Iqisa: A Library For Handling Forecasting Datasets
cross-posted from niplav.github.io
Iqisa is a library for handling and comparing forecasting datasets from different platforms.
Iqisa: A Library For Handling Forecasting Datasets
The eventual success of my archives reinforced my view that public permission-less datasets are often a bottleneck to research: you cannot guarantee that people will use your dataset, but you can guarantee that they won’t use it.
—Gwern Branwen, “2019 News”, 2019
Iqisa is a collection of forecasting datasets and a simple library for handling those datasets. Code and data available here.
So far it contains data from:
The Good Judgment Project: ~790k market trades+~3.14m survey predictions≈3.9m forecasts
The Metaculus public API: ~210k forecasts
PredictionBook: ~64k forecasts
for a total of ~4.2m forecasts, as well as code for handling private Metaculus data (available to researchers on request to Metaculus), but I plan to also add data from various other sources.
The documentation can be found here, but a simple example for using the library is seeing whether traders with more than 100 trades have a better Brier score than traders in general:
import gjp
import iqisa as iqs
market_fcasts=gjp.load_markets()
def brier_score(probabilities, outcomes):
return np.mean((probabilities-outcomes)**2)
def brier_score_user(user_forecasts):
user_right=(user_forecasts['outcome']==user_forecasts['answer_option'])
probabilities=user_forecasts['probability']
return np.mean((probabilities-user_right)**2)
trader_scores=iqs.score(market_fcasts, brier_score, on=['user_id'])
filtered_trader_scores=iqs.score(market_fcasts.groupby(['user_id']).filter(lambda x: len(x)>100), brier_score, on=['user_id'])
And we can see:
>>> np.mean(trader_scores)
score 0.159194
dtype: float64
>>> np.mean(filtered_trader_scores)
score 0.159018
dtype: float64
Concluding that more experienced traders are only very slightly better at trading.
Usages
Possible Projects
Take questions from different platforms that are close to each other on sentence2vec, and check which platform made the better predictions on that question.
Known Bugs
Since this is a project I’m now doing in my free time, it might not be as polished as it should be. Sorry :-/
If you decide to work with this library, feel free to contact me.

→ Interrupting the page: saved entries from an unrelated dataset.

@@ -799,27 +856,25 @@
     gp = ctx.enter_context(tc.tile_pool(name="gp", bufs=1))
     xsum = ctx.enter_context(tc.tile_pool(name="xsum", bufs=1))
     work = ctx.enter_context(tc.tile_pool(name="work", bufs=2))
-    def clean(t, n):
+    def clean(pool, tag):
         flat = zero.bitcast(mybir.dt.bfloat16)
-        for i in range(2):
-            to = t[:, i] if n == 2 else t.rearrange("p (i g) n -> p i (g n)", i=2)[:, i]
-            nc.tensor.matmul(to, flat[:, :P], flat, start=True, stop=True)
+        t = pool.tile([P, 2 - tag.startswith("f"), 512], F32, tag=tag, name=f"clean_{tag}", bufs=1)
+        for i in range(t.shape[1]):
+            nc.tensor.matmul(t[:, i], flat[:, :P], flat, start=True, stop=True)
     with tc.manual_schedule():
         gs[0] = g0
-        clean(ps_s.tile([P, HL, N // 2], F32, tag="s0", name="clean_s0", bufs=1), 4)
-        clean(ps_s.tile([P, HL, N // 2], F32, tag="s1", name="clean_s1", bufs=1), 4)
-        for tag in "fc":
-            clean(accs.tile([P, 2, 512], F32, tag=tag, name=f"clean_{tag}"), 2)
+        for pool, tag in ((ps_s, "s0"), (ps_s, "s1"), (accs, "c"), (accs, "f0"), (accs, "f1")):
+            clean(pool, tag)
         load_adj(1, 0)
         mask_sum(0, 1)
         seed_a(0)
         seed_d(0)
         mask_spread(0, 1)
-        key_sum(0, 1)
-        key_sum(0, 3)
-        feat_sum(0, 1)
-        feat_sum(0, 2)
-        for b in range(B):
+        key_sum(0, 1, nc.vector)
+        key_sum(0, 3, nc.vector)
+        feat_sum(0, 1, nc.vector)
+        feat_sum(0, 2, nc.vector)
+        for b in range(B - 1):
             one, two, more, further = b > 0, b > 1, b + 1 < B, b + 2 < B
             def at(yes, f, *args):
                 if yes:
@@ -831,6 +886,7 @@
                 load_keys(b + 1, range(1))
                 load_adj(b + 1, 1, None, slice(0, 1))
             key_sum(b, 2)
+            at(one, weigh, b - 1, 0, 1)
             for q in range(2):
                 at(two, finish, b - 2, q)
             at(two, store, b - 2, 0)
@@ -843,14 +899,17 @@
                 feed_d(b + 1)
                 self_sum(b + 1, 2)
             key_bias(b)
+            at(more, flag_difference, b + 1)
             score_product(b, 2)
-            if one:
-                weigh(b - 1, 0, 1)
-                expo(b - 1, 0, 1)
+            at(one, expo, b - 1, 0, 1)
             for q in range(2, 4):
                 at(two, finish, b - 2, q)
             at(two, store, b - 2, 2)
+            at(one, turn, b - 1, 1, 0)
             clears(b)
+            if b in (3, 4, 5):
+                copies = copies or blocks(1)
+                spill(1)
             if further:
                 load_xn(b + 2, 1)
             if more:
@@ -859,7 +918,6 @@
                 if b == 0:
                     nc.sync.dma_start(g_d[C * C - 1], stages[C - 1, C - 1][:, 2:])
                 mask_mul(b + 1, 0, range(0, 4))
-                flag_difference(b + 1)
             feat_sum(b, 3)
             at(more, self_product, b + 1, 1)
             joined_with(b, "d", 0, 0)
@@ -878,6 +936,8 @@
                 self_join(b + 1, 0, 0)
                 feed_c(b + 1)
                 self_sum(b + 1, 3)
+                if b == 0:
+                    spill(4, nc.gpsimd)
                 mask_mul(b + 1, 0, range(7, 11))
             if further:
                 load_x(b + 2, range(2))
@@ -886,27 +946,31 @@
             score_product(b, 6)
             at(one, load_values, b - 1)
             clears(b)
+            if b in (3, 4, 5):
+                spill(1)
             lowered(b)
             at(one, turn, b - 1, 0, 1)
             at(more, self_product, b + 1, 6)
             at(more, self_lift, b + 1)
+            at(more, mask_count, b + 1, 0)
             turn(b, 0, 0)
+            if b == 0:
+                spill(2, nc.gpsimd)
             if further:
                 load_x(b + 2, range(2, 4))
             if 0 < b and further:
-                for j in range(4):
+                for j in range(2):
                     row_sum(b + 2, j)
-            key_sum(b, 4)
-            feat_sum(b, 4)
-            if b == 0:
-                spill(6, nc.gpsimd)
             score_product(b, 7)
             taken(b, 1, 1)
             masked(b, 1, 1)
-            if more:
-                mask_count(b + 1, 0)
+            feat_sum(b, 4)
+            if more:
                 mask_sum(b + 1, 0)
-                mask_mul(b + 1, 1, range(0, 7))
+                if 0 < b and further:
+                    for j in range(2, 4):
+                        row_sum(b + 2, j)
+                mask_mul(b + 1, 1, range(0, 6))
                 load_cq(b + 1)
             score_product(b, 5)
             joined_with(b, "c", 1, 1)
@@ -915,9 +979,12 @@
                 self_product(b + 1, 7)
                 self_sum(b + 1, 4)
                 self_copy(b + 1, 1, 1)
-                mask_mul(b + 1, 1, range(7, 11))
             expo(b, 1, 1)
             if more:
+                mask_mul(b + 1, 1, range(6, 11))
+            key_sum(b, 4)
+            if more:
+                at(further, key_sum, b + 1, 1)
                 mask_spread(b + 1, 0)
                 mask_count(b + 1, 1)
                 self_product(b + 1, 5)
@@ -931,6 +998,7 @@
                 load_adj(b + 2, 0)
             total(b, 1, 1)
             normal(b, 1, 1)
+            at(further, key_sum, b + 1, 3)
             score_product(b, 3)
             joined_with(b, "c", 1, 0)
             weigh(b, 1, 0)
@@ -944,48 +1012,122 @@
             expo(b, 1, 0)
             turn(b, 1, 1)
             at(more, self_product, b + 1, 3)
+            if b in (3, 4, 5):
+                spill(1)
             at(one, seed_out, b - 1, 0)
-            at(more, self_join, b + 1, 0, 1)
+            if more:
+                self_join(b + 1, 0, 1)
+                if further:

Issues with the time fields
The native pandas datetime format is too restricted for some time ranges in these datasets, those values might be set to
NaT
.Not all time-related fields have timezone information attached to them.
Some predictions in the dataset have occurred after question resolution. There should be a way to filter those out programmatically.
The columns of the datasets are not sorted the same way for question DataFrames and forecast DataFrames.
I fear that despite my best efforts, not all data frome the GJP data has been transferred.
The default fields in the Metaculus & PredictionBook data should be
NA
more often than they are right now.The documentation is still slightly spotty, and tests are mostly nonexistent.
Some variables shouldn’t be exposed, but are.
Feature Wishlist
Create a pip package
Add data from more platforms
Potential Additional Sources for Forecasting Data
Acknowledgements
Credits go to Arb Research for funding the first 85% of this work, and Misha Yagudin in particular for guidance and mentorship.
Hi Niplav, thanks for your work! I’ve been thinking about doing the same, so you saved me quite some time :)
I made a pull request where I’m suggesting a couple small changes and bug fixes to make it more portable and usable in other projects.
For other readers this might be the most interesting part: I created a jupyter notebook loading all datasets and showing their preview. So now it should be really simple to start working with the data or just see if it’s relevant for you at all.
If you’d like to collaborate on this further I might add support for Manifold Markets data and Autocast dataset, as that’s what I’ve been working with up till now.
Thank you! I’ll review the pull request later today, but it looks quite useful :-)
Not sure how much free time I can spend on the forecasting library, but I’ll add the sources to the post.
This is great!
Thanks! Perhaps I’ll find the time to incorporate the Metaforecast data into it sometime.